La pregunta final vuelve al vaso. ¿Qué significa el alcohol? Un permiso que llega tarde. Una señal de pertenencia a un círculo de edad que el Estado vigila. Un recordatorio de que la libertad, en este territorio, se administra por tramos. Ninguna grandilocuencia, ninguna condena tronante; apenas la textura exacta de un sorbo que corta la tarde y, al hacerlo, revela el diseño de poder que lo hace posible. «
El Cuerno de África es como ese barrio bravo donde nadie duerme la siesta y todos desconfían del vecino. Eritrea, Etiopía, Somalia y Yibuti vienen trenzándose desde los tiempos del Reino de Aksum, cuando ya comerciaban por el mar Rojo mientras Europa todavía discutía cómo usar el jabón.
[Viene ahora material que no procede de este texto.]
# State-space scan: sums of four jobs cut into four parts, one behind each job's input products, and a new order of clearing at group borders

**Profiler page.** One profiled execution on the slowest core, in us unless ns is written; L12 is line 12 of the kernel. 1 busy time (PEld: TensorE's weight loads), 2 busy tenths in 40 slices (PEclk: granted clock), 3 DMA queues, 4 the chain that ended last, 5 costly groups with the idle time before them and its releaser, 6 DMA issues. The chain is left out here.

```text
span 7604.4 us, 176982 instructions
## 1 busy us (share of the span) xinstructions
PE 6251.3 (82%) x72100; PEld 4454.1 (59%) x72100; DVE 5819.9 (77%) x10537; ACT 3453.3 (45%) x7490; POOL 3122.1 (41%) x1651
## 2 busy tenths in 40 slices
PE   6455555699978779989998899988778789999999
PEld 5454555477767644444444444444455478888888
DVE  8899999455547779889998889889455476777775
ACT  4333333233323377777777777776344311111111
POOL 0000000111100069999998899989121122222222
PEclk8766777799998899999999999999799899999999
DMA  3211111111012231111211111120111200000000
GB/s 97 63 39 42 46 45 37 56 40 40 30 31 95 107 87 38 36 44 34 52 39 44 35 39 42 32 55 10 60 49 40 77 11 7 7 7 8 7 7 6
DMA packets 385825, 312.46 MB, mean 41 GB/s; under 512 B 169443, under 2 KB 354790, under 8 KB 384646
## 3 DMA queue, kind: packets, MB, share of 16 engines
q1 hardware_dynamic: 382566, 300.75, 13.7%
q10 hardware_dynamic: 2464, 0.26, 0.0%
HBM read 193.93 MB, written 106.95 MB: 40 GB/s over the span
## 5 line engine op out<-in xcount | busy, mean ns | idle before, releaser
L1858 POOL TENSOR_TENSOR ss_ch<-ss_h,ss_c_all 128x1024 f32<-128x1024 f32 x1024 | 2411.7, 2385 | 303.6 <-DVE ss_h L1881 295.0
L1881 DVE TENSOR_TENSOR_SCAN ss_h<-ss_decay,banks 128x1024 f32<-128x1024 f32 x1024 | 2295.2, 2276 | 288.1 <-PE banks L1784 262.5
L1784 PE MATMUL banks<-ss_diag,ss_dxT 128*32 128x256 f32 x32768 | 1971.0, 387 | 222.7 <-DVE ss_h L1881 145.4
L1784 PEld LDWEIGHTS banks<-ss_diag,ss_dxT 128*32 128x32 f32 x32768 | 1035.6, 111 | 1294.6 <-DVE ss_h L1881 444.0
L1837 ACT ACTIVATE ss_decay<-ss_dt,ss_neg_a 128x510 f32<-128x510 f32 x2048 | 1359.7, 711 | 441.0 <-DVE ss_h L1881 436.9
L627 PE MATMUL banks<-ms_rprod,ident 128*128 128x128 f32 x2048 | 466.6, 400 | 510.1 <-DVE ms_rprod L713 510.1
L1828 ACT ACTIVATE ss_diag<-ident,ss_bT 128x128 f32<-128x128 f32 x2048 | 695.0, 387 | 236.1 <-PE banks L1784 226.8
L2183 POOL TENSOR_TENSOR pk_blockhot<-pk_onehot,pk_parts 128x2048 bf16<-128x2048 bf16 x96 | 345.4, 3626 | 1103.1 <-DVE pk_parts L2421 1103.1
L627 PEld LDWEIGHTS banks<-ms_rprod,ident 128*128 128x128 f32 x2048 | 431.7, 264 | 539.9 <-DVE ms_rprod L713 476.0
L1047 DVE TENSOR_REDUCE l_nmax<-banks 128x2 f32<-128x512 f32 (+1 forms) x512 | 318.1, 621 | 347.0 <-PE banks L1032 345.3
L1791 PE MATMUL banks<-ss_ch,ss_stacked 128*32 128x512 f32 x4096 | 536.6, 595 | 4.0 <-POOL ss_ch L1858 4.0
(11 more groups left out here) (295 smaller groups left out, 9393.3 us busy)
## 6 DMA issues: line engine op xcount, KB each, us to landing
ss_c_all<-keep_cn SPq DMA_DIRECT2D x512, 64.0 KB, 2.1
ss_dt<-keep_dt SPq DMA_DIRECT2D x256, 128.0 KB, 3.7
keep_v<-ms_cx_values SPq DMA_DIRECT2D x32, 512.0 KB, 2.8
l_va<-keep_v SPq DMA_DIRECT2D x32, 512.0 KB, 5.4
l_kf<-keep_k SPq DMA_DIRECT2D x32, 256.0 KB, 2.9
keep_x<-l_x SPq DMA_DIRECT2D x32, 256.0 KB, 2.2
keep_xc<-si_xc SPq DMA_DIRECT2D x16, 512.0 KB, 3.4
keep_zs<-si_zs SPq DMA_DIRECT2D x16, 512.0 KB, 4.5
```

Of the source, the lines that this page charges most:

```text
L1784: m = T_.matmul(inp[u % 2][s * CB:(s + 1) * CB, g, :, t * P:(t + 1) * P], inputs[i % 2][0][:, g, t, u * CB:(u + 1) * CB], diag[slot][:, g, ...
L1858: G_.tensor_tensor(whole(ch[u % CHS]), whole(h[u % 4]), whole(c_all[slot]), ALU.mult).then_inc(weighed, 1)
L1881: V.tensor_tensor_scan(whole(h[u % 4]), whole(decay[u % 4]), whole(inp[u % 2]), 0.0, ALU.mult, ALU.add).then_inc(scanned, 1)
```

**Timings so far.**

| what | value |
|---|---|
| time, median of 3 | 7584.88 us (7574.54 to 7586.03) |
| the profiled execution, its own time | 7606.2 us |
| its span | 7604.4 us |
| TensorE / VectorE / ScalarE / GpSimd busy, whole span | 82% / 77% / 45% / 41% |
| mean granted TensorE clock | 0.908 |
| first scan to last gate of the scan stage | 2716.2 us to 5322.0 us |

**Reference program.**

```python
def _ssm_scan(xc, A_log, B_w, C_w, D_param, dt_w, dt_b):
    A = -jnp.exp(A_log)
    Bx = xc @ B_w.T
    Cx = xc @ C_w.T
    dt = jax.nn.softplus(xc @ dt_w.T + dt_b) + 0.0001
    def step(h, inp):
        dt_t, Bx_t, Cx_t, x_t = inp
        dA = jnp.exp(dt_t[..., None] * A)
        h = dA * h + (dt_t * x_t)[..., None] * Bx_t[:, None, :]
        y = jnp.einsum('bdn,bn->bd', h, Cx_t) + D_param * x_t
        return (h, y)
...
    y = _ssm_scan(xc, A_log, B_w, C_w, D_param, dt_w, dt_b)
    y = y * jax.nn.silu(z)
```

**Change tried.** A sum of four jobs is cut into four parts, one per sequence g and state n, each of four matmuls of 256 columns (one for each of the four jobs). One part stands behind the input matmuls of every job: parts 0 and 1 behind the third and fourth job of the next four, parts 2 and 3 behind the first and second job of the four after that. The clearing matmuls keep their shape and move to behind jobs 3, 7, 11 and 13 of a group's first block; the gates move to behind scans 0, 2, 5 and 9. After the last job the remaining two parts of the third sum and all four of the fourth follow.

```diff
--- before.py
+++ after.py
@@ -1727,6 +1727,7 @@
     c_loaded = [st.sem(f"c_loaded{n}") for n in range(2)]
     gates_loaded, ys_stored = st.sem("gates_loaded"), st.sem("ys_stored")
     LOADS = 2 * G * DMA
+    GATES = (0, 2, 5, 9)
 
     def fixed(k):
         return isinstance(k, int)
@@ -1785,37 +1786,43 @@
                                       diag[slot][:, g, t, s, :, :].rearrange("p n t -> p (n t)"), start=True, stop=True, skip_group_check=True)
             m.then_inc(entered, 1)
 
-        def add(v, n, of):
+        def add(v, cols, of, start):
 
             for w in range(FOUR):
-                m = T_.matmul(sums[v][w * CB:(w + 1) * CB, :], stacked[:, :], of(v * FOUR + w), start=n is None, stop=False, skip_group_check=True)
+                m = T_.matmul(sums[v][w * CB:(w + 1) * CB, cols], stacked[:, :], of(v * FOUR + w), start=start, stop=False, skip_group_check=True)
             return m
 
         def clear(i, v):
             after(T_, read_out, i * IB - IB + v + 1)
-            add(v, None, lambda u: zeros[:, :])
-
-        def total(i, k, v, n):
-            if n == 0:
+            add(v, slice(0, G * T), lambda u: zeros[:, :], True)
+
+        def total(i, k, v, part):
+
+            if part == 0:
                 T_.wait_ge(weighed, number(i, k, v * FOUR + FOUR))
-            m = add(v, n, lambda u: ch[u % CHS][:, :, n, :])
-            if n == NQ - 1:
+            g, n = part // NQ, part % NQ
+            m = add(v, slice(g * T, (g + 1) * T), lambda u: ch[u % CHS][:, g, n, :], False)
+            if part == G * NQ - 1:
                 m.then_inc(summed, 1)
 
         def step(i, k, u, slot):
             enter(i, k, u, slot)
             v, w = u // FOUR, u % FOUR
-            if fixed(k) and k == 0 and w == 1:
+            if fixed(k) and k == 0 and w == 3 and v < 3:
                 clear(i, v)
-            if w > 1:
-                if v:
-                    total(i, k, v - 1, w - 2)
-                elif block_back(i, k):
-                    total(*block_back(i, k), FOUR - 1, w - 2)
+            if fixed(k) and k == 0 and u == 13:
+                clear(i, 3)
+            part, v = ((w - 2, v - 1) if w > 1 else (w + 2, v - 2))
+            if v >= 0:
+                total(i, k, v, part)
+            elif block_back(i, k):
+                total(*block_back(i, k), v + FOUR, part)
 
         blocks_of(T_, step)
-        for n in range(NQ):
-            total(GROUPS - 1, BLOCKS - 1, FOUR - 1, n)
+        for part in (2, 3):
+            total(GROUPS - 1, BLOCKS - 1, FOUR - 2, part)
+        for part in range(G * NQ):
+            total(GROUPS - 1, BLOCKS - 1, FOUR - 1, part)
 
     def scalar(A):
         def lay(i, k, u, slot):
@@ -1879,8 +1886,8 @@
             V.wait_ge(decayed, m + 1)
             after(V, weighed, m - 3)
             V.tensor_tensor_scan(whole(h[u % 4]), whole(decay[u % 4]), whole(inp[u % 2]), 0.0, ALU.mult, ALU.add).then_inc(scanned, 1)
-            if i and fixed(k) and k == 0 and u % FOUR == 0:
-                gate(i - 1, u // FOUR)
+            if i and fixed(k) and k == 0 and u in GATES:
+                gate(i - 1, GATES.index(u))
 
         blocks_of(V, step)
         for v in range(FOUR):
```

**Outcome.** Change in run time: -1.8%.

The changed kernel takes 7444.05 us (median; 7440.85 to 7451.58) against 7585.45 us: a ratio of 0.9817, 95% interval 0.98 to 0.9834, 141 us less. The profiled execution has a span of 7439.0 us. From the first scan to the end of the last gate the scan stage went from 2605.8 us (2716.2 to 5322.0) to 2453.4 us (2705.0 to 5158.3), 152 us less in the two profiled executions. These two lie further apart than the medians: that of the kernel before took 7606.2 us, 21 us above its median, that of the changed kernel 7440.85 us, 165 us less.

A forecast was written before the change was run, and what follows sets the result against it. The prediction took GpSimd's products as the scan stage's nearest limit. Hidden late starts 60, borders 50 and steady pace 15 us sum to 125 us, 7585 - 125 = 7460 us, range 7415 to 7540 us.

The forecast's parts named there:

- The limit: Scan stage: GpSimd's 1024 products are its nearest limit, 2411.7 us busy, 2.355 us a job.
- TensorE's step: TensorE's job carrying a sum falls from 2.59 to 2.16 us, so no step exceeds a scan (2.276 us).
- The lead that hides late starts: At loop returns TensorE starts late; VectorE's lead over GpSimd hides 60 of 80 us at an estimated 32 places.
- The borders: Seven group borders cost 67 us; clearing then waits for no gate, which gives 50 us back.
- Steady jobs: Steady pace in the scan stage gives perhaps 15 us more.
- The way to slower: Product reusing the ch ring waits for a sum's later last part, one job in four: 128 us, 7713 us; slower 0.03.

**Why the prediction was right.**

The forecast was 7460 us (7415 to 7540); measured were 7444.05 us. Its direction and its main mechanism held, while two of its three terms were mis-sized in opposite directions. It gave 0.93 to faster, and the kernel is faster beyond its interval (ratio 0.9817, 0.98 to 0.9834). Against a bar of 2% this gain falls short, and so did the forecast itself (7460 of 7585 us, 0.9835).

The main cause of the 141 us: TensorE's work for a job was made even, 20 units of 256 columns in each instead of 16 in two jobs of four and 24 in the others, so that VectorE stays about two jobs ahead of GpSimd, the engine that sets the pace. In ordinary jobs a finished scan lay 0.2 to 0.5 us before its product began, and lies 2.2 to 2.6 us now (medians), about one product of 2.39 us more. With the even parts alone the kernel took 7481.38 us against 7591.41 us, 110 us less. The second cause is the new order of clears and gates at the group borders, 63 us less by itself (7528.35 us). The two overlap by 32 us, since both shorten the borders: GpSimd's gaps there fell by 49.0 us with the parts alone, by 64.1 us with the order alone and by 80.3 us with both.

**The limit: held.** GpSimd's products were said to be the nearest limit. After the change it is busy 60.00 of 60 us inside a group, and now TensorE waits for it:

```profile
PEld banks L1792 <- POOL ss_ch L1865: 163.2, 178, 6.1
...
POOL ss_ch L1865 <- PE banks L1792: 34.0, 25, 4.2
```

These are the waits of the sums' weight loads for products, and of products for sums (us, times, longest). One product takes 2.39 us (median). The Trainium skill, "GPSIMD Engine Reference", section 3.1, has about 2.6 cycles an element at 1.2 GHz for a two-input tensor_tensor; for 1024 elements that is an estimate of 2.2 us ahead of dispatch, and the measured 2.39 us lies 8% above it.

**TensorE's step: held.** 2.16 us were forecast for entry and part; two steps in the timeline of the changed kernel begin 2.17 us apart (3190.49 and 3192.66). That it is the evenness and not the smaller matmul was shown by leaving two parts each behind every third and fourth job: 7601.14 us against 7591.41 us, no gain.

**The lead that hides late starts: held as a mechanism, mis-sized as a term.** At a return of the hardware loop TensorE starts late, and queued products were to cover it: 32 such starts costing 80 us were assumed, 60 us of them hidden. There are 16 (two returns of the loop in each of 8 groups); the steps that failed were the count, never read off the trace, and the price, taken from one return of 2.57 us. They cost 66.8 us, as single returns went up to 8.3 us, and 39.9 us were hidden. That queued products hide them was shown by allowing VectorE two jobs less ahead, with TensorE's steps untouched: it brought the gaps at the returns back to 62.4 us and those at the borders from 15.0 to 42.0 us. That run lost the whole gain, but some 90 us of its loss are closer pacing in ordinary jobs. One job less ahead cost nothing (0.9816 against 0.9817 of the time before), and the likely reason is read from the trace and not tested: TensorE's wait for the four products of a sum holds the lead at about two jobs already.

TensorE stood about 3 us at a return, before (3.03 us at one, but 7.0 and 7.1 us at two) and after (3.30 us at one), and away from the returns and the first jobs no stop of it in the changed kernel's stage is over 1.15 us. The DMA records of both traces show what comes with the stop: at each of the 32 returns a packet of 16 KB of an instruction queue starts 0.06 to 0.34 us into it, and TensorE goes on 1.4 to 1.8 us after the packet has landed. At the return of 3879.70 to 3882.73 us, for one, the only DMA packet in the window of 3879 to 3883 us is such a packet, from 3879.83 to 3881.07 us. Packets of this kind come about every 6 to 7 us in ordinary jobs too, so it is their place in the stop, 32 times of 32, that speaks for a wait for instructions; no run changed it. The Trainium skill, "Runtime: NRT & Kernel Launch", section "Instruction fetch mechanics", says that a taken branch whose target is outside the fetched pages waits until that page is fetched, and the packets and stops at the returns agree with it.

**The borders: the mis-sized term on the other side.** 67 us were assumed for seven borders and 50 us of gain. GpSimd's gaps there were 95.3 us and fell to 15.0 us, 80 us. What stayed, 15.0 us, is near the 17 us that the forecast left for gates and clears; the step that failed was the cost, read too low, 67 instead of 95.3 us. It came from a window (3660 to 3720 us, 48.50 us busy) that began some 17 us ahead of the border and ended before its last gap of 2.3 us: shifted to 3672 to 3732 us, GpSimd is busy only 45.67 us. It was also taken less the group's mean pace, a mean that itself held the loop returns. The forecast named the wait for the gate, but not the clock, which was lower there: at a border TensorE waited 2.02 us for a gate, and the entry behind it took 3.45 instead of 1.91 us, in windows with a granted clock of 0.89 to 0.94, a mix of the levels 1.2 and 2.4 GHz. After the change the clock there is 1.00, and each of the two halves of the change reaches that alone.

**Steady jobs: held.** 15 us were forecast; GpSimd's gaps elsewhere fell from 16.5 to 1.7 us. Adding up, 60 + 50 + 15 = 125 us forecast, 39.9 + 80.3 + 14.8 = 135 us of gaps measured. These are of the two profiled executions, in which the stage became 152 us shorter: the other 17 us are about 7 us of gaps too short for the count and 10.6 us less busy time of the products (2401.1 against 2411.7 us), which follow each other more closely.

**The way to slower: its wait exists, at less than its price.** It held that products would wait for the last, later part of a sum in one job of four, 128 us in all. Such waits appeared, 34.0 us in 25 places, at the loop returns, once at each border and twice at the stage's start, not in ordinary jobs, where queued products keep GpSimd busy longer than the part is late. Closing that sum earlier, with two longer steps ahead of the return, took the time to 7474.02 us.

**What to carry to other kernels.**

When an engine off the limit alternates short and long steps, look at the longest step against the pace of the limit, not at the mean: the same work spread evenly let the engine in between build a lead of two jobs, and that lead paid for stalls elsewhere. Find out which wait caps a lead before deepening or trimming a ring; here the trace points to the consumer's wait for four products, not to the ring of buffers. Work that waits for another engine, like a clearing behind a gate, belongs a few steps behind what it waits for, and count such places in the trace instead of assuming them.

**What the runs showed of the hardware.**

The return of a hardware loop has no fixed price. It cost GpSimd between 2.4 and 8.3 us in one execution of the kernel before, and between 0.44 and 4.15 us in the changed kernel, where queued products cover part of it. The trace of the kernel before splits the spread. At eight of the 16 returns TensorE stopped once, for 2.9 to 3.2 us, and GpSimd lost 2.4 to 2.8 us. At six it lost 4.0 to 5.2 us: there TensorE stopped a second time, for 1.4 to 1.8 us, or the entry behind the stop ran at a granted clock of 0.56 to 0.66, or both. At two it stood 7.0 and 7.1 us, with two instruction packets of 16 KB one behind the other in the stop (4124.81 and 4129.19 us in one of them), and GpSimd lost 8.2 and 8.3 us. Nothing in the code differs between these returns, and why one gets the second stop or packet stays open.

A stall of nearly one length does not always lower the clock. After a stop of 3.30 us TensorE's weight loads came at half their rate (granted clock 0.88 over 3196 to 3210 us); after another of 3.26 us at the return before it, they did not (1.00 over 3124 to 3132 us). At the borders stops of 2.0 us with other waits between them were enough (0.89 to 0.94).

Después llegaron las potencias coloniales —británicos, italianos y franceses— a repartir fronteras con la precisión de un carnicero miope, dejando etnias partidas, odios frescos y conflictos al por mayor.
Tras la descolonización, cada país heredó más problemas que infraestructura: guerras entre vecinos (Etiopía–Somalia; Etiopía–Eritrea), sequías que parecen escritas por Pierre Lemaitre y Estados fallidos como Somalia, que hace décadas juega al Estado pero sin Estado. Yibuti, con picardía digna de linyera profesional, alquiló su territorio como si fuera un Airbnb militar: bases de EE.UU., Francia, China, Japón… quien paga, entra.
¿Importancia geopolítica? Bab el-Mandeb, cables submarinos, petróleo. Traducido: si ahí estornuda un camello, tiemblan las bolsas del mundo.
Comparativa
Se puede empezar a entender algunas diferencias básicas entre Eritrea y la Argentina mediante la comparación de algunos ítems.
Por ejemplo la población. Mientras que en Eritrea viven 3,6 millones de personas, en la Argentina lo hacen 45,8 millones. En el pequeño país africano el 44,2% es población urbana mientras que en el 92,6% de los argentinos viven en las ciudades, El PBI per cápita en de 965 dólares contra 12.667. Y un dato muy particular: en Eritea se consume 1,07 litros mensuales por persona, mientras que en Argentina se eleva hasta los 8,05 litros.